I really regret taking that benzo. One of many regrets of my life to take it that long.
Sekio.
Thank you for being kind to me. I am going to mention the nocebo to my therapist. I already know what panic and anxiety feel like because of my loss, as time went on my anxiety got better to where it has been 4 years since a panic attack or anxiety. These events that happened feel like a different thing plus the physical effects.
Yeah, I just looked it up and apparently sometimes akathisia can persist for weeks or months, my bad. I'd argue it is still not all that common, though. I mean, keep in mind that even something listed as a "common" side-effect in a patient leaflet only affects between 1 and 10% of patients (atleast as per the EMA's and WHO's definition). To have this happening from several drugs with different mechanisms of action would make it exponentially rarer. Placebo/nocebo effects, on the other hand, tend to affect pretty much everyone to some degree, and people who are in a mental state of crisis even more so.

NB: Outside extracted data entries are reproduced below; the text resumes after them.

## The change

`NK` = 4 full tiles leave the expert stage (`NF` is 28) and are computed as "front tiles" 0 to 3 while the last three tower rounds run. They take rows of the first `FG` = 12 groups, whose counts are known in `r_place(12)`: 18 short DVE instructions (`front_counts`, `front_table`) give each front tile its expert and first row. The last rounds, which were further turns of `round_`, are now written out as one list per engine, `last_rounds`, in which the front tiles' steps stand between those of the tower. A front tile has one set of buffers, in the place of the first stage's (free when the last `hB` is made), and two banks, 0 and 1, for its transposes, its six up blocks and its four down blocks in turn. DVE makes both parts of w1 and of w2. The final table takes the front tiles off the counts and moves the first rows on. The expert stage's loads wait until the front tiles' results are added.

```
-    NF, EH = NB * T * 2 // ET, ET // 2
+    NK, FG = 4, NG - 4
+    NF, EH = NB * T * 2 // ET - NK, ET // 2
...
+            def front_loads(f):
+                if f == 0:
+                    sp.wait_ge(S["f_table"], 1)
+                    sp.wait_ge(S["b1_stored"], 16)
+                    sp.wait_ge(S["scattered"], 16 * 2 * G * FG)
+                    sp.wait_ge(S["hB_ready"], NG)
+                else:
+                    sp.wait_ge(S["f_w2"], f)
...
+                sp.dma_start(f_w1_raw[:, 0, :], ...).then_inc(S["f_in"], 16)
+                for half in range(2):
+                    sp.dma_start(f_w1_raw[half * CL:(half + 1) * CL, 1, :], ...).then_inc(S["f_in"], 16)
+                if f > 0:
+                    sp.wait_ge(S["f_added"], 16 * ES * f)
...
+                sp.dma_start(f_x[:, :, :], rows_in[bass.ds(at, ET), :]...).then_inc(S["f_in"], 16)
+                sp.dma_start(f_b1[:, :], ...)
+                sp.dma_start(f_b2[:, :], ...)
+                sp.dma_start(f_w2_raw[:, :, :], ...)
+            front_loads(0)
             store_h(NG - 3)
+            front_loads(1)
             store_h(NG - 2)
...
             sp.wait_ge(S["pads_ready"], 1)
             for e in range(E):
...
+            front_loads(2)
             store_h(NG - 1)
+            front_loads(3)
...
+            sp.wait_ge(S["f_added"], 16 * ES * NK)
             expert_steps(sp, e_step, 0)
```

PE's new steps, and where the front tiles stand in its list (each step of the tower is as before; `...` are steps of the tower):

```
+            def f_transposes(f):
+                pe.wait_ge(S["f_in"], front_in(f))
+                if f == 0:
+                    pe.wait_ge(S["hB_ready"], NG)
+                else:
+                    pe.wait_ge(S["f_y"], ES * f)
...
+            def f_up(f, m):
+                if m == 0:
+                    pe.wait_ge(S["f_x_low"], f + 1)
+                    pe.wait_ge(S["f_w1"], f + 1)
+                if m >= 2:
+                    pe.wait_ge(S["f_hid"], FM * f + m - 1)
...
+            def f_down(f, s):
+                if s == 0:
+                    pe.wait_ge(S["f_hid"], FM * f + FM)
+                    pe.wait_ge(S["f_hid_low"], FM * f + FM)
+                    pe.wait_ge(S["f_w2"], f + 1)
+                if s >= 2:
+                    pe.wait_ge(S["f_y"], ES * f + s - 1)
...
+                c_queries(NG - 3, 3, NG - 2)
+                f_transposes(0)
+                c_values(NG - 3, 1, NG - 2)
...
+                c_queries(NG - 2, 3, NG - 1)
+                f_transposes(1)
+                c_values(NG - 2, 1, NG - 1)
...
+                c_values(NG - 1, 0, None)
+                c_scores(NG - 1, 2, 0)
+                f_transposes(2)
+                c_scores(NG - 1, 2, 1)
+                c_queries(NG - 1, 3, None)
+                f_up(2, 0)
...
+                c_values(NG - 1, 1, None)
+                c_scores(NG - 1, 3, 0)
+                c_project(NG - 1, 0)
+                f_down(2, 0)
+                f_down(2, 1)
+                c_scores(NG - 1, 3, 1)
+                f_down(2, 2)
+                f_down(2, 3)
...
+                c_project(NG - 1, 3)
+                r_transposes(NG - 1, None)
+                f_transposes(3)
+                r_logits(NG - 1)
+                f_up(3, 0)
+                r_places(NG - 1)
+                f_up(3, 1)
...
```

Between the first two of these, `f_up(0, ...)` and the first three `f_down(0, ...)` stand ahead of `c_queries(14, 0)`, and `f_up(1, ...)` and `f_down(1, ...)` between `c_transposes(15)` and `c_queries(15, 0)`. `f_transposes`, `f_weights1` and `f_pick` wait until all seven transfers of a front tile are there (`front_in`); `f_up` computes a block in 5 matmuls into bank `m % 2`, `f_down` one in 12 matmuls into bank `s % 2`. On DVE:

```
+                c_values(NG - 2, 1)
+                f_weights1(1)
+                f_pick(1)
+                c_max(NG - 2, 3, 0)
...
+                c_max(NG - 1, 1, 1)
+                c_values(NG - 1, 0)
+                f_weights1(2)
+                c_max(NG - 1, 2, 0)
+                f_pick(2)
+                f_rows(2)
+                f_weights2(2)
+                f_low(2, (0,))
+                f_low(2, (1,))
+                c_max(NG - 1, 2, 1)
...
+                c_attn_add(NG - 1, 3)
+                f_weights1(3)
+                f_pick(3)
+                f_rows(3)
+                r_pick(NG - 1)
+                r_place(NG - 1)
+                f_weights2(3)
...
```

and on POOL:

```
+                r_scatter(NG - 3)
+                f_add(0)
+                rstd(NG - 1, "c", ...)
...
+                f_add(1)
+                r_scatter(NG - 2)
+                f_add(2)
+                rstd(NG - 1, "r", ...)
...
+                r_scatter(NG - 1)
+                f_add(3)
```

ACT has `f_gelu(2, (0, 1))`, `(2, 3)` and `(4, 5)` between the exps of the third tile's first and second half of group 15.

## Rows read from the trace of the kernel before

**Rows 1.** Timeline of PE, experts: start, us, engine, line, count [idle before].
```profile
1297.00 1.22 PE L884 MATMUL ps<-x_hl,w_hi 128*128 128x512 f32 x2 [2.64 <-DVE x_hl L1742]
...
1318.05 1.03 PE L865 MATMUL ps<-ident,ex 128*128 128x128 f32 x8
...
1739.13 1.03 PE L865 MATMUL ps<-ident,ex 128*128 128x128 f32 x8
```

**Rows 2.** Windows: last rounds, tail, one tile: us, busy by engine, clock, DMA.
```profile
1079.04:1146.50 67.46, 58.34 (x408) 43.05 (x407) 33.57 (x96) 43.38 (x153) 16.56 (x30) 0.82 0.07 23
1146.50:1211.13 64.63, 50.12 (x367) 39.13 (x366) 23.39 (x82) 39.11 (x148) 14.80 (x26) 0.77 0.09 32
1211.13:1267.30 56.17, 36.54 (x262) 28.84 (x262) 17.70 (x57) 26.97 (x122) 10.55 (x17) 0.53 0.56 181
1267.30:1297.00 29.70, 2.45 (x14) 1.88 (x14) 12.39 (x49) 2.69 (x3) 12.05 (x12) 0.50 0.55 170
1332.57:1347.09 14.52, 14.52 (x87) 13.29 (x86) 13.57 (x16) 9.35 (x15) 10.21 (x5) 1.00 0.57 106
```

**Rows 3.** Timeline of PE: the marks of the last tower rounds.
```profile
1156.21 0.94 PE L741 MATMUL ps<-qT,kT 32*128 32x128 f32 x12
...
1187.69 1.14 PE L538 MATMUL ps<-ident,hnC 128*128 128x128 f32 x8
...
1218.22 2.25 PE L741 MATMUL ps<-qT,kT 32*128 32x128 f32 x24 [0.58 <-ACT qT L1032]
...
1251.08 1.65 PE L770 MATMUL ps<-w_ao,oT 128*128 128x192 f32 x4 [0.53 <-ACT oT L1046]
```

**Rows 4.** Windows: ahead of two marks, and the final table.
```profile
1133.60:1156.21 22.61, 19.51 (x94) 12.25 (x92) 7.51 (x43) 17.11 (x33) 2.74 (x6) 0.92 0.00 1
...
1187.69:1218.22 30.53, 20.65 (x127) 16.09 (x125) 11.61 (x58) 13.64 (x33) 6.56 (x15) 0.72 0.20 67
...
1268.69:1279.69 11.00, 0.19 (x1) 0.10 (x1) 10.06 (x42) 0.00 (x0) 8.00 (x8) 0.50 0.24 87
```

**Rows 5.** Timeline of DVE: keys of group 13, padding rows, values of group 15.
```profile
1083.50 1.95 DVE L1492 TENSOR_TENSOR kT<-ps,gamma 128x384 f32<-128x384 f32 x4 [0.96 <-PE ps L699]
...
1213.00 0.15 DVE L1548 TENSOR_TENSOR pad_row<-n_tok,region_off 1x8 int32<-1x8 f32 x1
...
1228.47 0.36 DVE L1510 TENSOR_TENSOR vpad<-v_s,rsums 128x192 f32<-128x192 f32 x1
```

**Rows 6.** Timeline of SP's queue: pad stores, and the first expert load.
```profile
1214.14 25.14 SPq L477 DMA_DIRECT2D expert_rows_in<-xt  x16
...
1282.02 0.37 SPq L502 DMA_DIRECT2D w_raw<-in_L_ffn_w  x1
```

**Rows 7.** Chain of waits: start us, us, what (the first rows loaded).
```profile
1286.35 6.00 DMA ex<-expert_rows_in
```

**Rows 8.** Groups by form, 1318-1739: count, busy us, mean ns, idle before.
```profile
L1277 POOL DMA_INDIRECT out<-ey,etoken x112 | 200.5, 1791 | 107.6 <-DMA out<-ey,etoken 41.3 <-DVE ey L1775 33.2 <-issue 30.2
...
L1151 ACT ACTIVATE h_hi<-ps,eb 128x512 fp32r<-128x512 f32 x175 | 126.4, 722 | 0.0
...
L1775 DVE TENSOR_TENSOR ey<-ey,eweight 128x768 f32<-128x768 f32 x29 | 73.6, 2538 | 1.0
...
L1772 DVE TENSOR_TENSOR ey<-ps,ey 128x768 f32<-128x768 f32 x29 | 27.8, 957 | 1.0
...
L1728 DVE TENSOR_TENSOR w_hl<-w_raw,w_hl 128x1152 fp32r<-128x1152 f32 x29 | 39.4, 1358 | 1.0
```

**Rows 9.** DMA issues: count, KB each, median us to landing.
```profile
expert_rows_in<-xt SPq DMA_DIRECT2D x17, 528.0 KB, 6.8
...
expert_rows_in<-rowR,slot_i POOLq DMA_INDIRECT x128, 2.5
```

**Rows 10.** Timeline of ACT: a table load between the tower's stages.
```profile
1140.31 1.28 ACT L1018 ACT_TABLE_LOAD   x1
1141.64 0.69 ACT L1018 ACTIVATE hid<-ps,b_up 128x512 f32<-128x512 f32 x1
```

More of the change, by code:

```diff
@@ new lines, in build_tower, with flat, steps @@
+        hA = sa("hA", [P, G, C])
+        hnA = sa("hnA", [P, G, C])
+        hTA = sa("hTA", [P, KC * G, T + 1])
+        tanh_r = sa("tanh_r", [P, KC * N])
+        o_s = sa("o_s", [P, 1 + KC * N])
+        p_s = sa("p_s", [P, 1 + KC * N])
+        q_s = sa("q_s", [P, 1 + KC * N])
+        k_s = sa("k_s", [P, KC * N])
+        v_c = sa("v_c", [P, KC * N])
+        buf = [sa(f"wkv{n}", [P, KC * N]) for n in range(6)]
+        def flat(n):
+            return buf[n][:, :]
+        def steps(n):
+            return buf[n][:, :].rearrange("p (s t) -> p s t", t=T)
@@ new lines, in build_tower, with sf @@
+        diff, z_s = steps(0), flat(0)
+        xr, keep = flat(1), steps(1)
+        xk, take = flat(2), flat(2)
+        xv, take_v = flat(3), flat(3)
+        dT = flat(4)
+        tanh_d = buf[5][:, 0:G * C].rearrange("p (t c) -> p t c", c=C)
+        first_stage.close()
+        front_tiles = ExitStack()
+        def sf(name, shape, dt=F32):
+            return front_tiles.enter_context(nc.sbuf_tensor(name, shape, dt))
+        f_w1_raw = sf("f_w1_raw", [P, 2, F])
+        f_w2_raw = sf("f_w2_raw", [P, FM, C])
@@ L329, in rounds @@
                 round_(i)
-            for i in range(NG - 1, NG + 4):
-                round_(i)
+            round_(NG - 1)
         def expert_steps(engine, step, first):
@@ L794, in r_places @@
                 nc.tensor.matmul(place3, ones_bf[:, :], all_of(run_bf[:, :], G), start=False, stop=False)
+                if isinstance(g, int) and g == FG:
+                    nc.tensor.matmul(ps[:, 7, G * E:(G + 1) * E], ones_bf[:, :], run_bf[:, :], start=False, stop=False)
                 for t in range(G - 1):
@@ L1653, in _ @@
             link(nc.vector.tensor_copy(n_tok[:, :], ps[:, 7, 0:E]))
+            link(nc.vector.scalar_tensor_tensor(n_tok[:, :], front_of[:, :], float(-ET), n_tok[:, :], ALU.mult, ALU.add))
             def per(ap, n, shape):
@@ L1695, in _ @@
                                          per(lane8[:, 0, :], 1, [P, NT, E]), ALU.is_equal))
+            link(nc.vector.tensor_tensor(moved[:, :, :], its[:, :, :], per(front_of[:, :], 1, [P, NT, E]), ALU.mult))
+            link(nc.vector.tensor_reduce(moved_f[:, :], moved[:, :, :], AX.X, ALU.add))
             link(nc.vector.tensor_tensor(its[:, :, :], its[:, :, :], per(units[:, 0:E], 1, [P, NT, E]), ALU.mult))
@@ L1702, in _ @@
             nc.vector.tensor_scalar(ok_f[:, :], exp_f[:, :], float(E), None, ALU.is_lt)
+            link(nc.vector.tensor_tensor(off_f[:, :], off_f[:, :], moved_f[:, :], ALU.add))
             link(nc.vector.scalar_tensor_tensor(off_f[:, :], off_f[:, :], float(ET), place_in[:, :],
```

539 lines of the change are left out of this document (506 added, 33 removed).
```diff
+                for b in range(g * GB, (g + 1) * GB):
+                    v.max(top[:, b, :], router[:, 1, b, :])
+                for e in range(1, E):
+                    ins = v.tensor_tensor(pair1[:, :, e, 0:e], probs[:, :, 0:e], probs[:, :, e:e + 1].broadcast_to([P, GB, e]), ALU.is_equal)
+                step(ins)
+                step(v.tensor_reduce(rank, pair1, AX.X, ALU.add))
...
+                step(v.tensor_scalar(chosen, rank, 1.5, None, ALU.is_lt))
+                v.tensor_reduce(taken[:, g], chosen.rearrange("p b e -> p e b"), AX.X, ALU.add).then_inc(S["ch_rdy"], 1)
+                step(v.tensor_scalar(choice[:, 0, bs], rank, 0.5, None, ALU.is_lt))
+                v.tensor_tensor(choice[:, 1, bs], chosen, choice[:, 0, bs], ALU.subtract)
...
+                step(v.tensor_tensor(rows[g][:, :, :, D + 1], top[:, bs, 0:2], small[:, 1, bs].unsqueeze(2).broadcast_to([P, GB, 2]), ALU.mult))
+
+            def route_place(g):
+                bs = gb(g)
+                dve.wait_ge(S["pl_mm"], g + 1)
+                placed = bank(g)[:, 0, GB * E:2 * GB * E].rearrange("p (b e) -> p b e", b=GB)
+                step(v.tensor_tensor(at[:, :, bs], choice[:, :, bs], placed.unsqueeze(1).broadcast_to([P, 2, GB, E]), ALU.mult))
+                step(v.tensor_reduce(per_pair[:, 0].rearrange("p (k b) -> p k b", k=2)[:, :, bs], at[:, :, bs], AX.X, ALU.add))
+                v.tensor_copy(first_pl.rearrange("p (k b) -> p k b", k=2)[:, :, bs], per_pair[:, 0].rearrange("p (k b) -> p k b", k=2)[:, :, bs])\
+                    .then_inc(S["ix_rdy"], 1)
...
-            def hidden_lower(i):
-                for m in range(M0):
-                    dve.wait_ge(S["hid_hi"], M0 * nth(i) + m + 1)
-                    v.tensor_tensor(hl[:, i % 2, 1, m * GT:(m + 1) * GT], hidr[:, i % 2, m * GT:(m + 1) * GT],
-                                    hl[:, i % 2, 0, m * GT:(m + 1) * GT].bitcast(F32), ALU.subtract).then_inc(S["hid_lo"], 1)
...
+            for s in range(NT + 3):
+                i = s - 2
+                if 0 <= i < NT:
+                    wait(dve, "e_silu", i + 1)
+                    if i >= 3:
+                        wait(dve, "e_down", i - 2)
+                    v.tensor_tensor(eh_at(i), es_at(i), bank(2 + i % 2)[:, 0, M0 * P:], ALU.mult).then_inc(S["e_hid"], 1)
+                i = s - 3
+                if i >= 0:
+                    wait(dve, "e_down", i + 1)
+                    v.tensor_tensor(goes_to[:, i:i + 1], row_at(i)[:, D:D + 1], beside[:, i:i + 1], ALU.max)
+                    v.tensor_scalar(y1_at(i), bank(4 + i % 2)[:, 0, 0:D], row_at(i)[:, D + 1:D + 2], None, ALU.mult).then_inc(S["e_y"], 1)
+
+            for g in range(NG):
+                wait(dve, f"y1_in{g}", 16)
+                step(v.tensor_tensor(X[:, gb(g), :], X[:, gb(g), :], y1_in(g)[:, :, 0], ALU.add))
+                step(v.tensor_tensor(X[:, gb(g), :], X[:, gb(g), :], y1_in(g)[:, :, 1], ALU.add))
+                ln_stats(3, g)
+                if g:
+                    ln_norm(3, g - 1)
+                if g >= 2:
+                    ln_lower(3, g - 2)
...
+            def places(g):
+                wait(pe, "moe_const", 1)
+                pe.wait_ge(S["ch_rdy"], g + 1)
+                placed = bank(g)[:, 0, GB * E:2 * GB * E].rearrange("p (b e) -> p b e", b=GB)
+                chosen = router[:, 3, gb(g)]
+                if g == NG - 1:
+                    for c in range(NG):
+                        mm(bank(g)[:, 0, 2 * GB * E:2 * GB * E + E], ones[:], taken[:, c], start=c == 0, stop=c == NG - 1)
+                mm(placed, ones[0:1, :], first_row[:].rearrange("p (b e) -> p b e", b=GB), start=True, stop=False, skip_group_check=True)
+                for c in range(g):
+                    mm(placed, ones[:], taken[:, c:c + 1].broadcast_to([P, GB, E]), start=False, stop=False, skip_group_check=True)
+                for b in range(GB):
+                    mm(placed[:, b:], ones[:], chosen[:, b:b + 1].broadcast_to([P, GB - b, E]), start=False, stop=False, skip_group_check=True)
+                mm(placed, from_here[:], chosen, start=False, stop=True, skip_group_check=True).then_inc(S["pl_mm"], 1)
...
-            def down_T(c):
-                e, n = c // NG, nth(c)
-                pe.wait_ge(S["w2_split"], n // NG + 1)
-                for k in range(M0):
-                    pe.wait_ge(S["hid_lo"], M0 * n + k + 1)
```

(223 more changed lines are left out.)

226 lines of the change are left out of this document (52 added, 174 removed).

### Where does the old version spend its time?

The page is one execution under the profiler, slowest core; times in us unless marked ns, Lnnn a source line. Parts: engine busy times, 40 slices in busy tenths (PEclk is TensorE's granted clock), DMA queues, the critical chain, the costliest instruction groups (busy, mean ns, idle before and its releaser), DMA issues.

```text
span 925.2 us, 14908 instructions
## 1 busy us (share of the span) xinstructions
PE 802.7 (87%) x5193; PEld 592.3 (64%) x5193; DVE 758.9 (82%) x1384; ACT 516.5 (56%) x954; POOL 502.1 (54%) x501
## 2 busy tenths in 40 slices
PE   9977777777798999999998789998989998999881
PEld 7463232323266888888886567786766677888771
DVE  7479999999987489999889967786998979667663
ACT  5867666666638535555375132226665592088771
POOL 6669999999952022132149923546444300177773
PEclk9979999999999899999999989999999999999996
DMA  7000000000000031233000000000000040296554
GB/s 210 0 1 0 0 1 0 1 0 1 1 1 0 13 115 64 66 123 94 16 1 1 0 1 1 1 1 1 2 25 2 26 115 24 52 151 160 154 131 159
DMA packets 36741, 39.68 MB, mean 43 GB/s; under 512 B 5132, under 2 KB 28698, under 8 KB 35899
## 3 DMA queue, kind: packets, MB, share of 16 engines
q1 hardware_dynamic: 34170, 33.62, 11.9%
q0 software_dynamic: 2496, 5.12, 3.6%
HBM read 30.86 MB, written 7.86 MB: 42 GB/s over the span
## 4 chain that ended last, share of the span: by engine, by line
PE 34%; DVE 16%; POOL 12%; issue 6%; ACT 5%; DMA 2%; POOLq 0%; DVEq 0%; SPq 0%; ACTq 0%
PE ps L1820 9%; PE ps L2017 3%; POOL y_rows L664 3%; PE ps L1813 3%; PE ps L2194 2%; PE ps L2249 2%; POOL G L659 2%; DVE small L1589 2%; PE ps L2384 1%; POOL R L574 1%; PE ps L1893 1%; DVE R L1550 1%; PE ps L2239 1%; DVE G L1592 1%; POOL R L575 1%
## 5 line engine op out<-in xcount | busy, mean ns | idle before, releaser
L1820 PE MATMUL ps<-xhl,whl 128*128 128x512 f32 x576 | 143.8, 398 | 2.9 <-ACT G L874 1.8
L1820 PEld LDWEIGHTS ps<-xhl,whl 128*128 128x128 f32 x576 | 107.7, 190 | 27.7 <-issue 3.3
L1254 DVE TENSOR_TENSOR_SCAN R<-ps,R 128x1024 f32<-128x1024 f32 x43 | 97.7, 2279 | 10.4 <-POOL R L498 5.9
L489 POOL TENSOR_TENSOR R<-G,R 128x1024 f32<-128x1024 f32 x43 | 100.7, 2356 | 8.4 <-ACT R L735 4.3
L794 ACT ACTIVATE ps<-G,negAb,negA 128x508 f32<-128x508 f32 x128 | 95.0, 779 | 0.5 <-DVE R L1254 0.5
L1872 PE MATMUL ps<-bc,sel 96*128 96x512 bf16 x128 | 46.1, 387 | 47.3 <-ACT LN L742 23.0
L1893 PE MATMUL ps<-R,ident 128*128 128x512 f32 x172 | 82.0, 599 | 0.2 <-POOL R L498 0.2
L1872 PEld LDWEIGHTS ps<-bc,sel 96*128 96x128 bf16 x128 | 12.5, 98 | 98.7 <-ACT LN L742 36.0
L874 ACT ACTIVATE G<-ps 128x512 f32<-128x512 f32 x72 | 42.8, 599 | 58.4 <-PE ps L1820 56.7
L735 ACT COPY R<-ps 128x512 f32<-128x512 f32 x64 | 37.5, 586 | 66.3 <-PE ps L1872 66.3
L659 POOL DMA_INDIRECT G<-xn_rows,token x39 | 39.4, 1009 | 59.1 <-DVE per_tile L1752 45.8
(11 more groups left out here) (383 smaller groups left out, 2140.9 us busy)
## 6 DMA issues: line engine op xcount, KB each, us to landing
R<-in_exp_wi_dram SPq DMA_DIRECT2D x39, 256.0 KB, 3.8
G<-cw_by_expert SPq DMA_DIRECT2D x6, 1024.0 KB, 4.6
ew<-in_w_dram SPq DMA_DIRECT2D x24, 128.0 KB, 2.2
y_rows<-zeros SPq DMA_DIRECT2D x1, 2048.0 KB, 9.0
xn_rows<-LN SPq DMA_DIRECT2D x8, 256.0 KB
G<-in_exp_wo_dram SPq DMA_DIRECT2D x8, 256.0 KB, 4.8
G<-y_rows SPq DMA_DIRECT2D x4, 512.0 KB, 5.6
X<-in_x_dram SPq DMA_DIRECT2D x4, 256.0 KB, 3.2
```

Look, I'd be the last person to suggest that clonazepam is a panacea, but in a person where a debilitating degree of anxiety caused by past trauma prevents any sort of successful treatment (either because it causes them to reject medication due to nocebo effects, or they refuse to see a doctor at all), its use at low doses (like 0.5 mg per day) can easily be justified, unless they had massive problems with abusing this drug in the past. If you're that worried about the risk of addiction, you might also look into lyrica (pregabalin), which is highly effective for generalized anxiety symptoms (less so for panic attacks, though), but has very little abuse potential when compared to benzodiazepines.atara
Bluelighter
no wait that didn't work,
have a different sedative,
oh crap there's a side effect,
so try this other sedative,
I wonder if you'll ever get out of bed?
"Historically, the predominant mental manifestations of akathisia have caused confusion. Haskoves,3 who originally described the syndrome in 1901, concluded that the disorder was of hysterical origin. Bing4 viewed akathisia as a “psychosis” characterized by a “morbid fear of sitting down,” but in another chapter he explained it as a way of overcoming the muscular rigidity of Parkinson's disease. Oppenheim5 considered akathisia as a form of neurosis, “usually a form of phobia.”
The most important part of that paragraph: all of those authors described akathisia before the first antipsychotics were introduced. Akathisia is not only a side effect of drugs; it is a condition of the mind. Therefore, akathisia is also not a reliable sign of any effects of a drug!
Since you are not currently on antipsychotics sufficient to cause drug-induced akathisia, it is more rational to attempt to address psychogenic akathisia.
The most likely treatment is the following: drink a coffee in the morning and go for a long walk sometime during the day. Doxylamine, an anticholinergic available as a generic sleep-aid, may be used in the evening, at a level of about 25 mg and certainly not much higher. Seroquel is overkill unless there are other symptoms present.